Da Chiado Editora recebemos o seguinte comunicado:
«No seguimento da contestação pública de que foi alvo, na televisão, na imprensa escrita e na blogosfera, - nomeadamente por pessoas com responsabilidade na formação de opinião como José Pacheco Pereira e Francisco José Viegas - a decisão da Chiado Editora de suspender a publicação de “A Última Madrugada do Islão”, do escritor André Ventura, o Conselho Editorial pretende expor publicamente – e de forma definitiva para não alimentar polémicas adicionais – alguns factos que estiveram na origem da decisão anunciada no passado dia 14 de Julho de 2009.
Efectivamente, para além dos elementos apontados no comunicado público, a Chiado Editora tem em seu poder alguns comentários e pareceres que obrigariam qualquer editora respeitável no mundo a reflectir, a ponderar e a medir as consequências da publicação desta obra, no mercado português ou em qualquer outro mercado editorial.
Para que seja do conhecimento público, entre comentários de professores universitários, entre os quais o Professor Pablo Cortés (University of Leicester) e o Professor Olufemi Amao, (Brunel University) e membros da comunidade muçulmana que nos pediram expressamente a não divulgação dos respectivos nomes com receio de represálias, a orientação recebida vai no sentido de que “A Última Madrugada do Islão” tem um “potencial incendiário” de “consequências imprevisíveis”, pela envolvência psicológica e sexual que rodeia a figura do Profeta Maomé, assim como pela indicação de pessoas e lugares reais da Organização para a Libertação da Palestina (OLP).
Foi neste sentido (mais ainda após as já conhecidas ameaças, recebidas quando se iniciou a promoção do lançamento da obra) que o Conselho Editorial da Chiado Editora decidiu solicitar ao Sheikh David Munir, líder da Comunidade Islâmica de Lisboa, um parecer sobre o eventual conteúdo ofensivo da obra em causa e eventuais consequências da sua publicação.

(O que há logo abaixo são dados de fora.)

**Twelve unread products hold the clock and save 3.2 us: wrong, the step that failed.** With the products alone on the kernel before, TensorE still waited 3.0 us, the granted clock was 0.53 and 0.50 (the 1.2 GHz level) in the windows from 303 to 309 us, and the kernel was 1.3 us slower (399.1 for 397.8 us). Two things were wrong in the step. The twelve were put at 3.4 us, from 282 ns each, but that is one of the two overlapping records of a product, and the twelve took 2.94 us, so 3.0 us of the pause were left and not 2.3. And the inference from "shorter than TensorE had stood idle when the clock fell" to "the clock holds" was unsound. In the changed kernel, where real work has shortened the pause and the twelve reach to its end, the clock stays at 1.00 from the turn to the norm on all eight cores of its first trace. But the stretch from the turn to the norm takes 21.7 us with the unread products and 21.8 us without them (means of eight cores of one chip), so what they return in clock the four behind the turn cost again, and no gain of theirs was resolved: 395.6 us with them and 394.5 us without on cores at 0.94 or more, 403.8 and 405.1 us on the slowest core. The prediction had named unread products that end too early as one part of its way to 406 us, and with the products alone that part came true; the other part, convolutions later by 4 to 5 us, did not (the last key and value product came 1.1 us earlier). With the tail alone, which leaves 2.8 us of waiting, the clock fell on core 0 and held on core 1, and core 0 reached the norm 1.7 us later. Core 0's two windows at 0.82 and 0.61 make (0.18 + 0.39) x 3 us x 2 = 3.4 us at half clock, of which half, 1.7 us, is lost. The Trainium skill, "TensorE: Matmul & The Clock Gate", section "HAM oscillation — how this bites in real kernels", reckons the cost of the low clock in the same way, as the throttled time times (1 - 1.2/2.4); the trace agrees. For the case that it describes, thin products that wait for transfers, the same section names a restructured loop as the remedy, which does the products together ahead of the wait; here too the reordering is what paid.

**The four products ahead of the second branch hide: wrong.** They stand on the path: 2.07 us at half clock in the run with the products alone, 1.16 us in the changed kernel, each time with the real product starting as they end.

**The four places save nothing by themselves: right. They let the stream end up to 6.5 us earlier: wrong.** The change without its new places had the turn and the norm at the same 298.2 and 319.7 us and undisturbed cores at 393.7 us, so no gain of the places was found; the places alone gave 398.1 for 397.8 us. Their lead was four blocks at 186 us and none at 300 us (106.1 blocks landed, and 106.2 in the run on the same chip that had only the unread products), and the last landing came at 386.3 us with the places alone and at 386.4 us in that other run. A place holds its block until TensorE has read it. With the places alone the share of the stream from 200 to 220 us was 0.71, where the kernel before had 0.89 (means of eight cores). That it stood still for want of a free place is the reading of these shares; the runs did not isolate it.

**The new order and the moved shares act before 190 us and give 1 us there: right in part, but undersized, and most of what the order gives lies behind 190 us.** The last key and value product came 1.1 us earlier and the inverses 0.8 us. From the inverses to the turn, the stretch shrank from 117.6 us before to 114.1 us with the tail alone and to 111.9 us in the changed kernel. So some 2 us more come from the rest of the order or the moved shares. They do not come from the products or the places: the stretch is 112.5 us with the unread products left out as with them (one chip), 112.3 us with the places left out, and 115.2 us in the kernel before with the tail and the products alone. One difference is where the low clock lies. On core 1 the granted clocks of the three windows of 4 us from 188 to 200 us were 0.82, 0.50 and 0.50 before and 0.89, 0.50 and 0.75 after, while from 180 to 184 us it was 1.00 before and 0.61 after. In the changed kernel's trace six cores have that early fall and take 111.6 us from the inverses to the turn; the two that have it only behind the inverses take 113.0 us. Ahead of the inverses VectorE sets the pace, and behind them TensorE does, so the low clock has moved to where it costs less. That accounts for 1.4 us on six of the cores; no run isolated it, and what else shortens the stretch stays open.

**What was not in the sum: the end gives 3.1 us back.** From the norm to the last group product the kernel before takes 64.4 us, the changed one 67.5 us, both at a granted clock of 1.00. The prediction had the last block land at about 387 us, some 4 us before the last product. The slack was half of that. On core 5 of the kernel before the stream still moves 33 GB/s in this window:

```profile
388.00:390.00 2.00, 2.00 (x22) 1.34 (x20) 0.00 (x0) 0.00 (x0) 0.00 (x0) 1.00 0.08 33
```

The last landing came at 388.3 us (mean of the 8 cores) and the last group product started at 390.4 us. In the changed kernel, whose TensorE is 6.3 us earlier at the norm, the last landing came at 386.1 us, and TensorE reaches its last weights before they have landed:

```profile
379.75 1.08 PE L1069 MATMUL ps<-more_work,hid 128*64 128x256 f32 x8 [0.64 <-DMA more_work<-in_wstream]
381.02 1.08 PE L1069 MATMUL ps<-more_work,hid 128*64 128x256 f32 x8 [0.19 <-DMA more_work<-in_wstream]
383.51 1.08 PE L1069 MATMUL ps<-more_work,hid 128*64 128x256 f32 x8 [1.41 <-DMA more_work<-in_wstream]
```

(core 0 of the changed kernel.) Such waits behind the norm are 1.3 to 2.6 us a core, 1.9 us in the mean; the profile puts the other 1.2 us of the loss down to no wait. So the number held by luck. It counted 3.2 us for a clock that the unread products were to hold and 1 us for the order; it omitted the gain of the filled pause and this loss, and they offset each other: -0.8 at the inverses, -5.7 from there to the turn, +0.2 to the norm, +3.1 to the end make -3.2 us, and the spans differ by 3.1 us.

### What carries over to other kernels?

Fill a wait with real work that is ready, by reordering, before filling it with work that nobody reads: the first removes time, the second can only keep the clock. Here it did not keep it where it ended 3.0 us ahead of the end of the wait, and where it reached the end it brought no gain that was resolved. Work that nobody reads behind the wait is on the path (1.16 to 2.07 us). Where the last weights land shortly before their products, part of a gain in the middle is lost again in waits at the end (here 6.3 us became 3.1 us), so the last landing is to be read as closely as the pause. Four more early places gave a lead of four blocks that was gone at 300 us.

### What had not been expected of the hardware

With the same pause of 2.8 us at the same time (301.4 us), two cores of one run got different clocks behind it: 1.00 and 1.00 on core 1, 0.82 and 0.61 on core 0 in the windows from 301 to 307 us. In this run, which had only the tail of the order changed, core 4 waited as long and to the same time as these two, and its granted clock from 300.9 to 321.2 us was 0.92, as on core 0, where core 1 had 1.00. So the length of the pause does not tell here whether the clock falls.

A Chiado Editora respeita absolutamente a liberdade de expressão em Portugal. É por ela e em função dela que continua a trabalhar. Mas a liberdade de expressão não pode ser exercida sem ter em conta valores fundamentais como a segurança e a harmonia da comunidade. O pedido do parecer ao Sheikh David Munir, longe de consubstanciar qualquer censura prévia da Chiado Editora face à obra e ao autor, prende-se em exclusivo com uma vontade natural de procurar referenciais objectivos face aos riscos de ir contra as bases fundamentais em que assenta toda uma confissão religiosa (qualquer que seja) e a emoção dos seus fiéis. Há, na verdade, mesmo nas democracias mais avançadas, toda a diferença entre aquilo que podemos e aquilo que devemos. E quem não aprende com a História, torna-se vítima dela.»